Even though force is exerted on the underreamer piston 10 by
drilling fluid, the spring 1435 preload may prevent the underreamer
piston 10 from extending the arms 50a,b at least for a
predetermined duration of time sufficient to drill through the
casing shoe. When it is desired to operate the underreamer 100, an
injection rate of the drilling fluid is substantially increased
from the normal drilling flow rate. Fluid pressure acting on the
underreamer piston 10 (and an end of the valve mandrel and an end
of the valve head) increases until the spring preload is overcome,
thereby moving the piston 1415 and mandrels 1420, 1425
longitudinally relative to the body, opening the valve 1430i,o, and
compressing the spring 1435. With the valve open, drilling fluid
pressure may act on the control module piston 1415 and the
underreamer piston 10 so that the drilling fluid rate may be
reduced to normal while retaining the valve in the open position
and the underreamer in the extended position. Further, injection of
the drilling fluid may be halted and the valve may be re-closed to
allow a further operation to be performed while injecting drilling
fluid with the underreamer retracted, such as a cleanout operation,
discussed above.
Alternatively, any of the control modules 200, 300, 600, 630, 650,
1030, 1030a-c, 1130, 1200, 1400 may be used with any of the
underreamer 100, casing cutter 1000, or section mill 1100.

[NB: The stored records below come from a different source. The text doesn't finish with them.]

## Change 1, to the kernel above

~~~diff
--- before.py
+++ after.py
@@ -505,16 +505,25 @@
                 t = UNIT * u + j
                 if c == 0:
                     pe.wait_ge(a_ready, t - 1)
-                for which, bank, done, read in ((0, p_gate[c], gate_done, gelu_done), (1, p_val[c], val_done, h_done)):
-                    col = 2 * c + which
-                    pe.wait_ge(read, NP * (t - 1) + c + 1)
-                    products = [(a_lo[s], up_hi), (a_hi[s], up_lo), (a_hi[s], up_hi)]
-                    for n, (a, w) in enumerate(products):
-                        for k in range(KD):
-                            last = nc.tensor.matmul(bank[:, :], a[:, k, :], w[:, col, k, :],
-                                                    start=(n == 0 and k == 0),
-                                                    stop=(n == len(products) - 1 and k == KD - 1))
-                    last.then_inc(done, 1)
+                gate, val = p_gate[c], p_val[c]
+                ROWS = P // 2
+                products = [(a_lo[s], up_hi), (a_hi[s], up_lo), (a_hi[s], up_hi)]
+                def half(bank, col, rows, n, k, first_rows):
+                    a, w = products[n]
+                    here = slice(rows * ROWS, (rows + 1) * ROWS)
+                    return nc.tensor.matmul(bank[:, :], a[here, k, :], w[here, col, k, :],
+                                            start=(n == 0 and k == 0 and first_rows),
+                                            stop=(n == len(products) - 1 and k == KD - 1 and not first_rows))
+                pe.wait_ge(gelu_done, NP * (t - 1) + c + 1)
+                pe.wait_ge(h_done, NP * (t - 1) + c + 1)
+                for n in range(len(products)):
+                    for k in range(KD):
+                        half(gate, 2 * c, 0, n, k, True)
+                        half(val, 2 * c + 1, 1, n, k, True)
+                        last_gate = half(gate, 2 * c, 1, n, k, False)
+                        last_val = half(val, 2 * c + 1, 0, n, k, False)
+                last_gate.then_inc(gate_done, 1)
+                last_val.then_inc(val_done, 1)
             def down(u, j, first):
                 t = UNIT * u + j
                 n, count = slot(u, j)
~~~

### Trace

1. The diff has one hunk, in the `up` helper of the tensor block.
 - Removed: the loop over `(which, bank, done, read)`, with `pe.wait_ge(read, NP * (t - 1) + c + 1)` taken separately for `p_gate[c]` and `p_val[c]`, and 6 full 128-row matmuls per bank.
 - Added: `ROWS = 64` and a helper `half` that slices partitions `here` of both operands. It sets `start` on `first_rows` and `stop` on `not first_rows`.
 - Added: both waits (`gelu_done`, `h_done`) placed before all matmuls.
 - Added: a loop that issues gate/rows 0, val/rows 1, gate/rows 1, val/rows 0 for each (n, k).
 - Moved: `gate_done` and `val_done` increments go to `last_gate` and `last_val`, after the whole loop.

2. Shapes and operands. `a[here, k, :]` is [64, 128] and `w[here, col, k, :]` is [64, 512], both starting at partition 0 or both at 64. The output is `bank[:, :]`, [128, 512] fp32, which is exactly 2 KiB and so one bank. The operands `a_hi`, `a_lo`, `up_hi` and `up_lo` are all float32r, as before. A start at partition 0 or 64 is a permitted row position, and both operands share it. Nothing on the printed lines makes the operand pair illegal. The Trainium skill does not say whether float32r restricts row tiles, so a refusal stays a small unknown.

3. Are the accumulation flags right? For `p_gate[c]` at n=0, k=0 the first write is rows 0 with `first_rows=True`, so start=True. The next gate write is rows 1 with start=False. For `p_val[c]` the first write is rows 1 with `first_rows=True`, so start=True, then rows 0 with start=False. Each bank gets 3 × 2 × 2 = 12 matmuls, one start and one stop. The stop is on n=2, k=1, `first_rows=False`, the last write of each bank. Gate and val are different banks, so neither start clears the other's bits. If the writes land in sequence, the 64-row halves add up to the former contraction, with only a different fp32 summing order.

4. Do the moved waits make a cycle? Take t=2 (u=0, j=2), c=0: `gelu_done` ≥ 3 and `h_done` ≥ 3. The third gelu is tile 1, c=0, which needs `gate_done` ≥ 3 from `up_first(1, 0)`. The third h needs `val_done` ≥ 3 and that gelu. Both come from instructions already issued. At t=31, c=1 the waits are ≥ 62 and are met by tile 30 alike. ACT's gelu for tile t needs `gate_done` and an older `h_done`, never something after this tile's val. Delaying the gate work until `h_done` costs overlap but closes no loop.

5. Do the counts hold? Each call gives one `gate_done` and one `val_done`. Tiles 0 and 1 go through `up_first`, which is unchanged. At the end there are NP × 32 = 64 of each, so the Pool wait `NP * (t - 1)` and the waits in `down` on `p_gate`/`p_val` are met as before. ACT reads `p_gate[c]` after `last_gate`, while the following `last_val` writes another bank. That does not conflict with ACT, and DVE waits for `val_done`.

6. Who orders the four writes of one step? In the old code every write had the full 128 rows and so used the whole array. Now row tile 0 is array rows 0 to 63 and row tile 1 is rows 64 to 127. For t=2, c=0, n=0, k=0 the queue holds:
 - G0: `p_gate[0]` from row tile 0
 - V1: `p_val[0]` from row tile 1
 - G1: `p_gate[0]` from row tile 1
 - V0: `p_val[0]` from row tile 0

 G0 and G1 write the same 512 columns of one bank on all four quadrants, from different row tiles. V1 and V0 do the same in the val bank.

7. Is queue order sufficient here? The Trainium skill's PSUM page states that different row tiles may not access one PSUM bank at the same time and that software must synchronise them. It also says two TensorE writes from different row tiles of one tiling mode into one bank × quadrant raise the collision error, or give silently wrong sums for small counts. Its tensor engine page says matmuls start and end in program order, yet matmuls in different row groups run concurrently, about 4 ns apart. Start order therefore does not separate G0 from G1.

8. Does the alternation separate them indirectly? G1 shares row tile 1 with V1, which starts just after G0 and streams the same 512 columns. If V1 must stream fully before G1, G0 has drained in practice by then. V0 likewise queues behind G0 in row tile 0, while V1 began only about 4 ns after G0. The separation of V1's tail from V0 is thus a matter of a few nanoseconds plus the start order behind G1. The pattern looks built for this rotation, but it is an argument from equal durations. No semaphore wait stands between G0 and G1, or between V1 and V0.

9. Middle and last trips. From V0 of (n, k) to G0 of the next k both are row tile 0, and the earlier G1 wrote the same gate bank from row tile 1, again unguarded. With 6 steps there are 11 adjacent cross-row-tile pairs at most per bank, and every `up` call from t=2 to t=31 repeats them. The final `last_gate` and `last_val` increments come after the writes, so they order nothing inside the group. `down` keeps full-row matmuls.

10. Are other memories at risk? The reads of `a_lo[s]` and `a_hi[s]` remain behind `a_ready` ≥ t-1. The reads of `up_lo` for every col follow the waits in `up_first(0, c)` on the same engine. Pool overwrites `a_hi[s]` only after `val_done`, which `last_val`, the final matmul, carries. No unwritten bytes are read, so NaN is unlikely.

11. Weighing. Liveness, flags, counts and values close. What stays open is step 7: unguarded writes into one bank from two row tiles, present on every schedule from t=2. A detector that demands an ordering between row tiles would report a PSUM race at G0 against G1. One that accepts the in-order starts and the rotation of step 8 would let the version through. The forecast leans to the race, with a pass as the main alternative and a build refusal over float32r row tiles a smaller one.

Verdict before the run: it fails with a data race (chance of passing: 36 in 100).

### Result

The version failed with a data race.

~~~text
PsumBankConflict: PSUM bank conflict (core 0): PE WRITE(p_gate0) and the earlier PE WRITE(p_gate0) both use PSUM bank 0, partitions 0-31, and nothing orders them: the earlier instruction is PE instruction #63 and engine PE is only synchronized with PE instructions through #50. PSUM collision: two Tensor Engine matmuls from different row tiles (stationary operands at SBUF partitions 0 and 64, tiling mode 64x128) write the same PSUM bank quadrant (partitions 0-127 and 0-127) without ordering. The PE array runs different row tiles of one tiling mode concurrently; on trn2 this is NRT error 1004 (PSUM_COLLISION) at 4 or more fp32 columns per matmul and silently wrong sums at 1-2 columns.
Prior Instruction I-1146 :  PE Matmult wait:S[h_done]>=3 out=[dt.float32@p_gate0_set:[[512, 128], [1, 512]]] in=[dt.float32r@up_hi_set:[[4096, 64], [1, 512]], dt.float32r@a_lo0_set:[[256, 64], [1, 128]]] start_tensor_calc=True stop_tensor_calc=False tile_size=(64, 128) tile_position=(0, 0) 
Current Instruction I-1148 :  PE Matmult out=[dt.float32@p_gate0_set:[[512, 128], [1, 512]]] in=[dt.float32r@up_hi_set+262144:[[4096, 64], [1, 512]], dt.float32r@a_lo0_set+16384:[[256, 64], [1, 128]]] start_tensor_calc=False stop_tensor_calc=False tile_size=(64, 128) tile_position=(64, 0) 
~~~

Alternatively, the section mill may be used in an underreaming
operation or vice versa. Alternatively, any of the sensors or
electronics of the telemetry sub 400 may be incorporated into any
of the control modules 300, 600, 630, 650, 1030, 1030a-c, 1130 and
the telemetry sub 400 may be omitted.
Additionally, as with the underreamer, two section mills may be
connected. The primary section mill may be extended to mill a
section of casing/liner. Once the arms of the primary mill become
worn, the backup mill may be extended by sending an instruction
signal, thereby commanding retraction of the primary mill and
extension of the backup mill. The milling operation may then
continue without having to remove the primary mill to the surface
for repair. Alternatively, two casing cutters 1000 may be deployed
in a similar fashion. Alternatively, also as with the underreamer,
a stabilizer or adjustable stabilizer may be used with the casing
cutter or section mill or with two casing cutters or section
mills.
In another alternative (not shown), any of the electric control
modules 300, 600, 630, 650, 1030, 1030a-c, 1130 may include an
override connection in the event that the telemetry sub 400 and/or
controllers of the control modules fail. An actuator may then be
deployed from the surface to the control module through the drill
string using wireline or slickline. The actuator may include a
mating coupling. The actuator may further include a battery and
controller if deployed using slickline. The override connection may
be a contact or hard-wire connection, such as a wet-connection, or
a wireless connection, such as an inductive coupling. The override
connection may be in direct communication with the control module
actuator, e.g., the solenoid valve, so that transfer of electricity
via the override connection will operate the control module
actuator.
In another alternative (not shown), any of the electric control
modules 300, 600, 630, 650, 1030, 1030a-c, 1130 may be deployed
without the electronics package and without the telemetry sub and
include the override connection, discussed above. The wireline or
slickline actuator may then be deployed each time it is desired to
operate the control module.
Additionally, the telemetry sub 400 or any of the sensors or
electronics thereof may be used with the motor actuator, the jar
actuator, the vibrating jar actuator, the overshot actuator, or the
disconnect actuator disclosed and illustrated in the '077
application.
While the foregoing is directed to embodiments of the present
invention, other and further embodiments of the invention may be
devised without departing from the basic scope thereof, and the
scope thereof is determined by the claims that follow.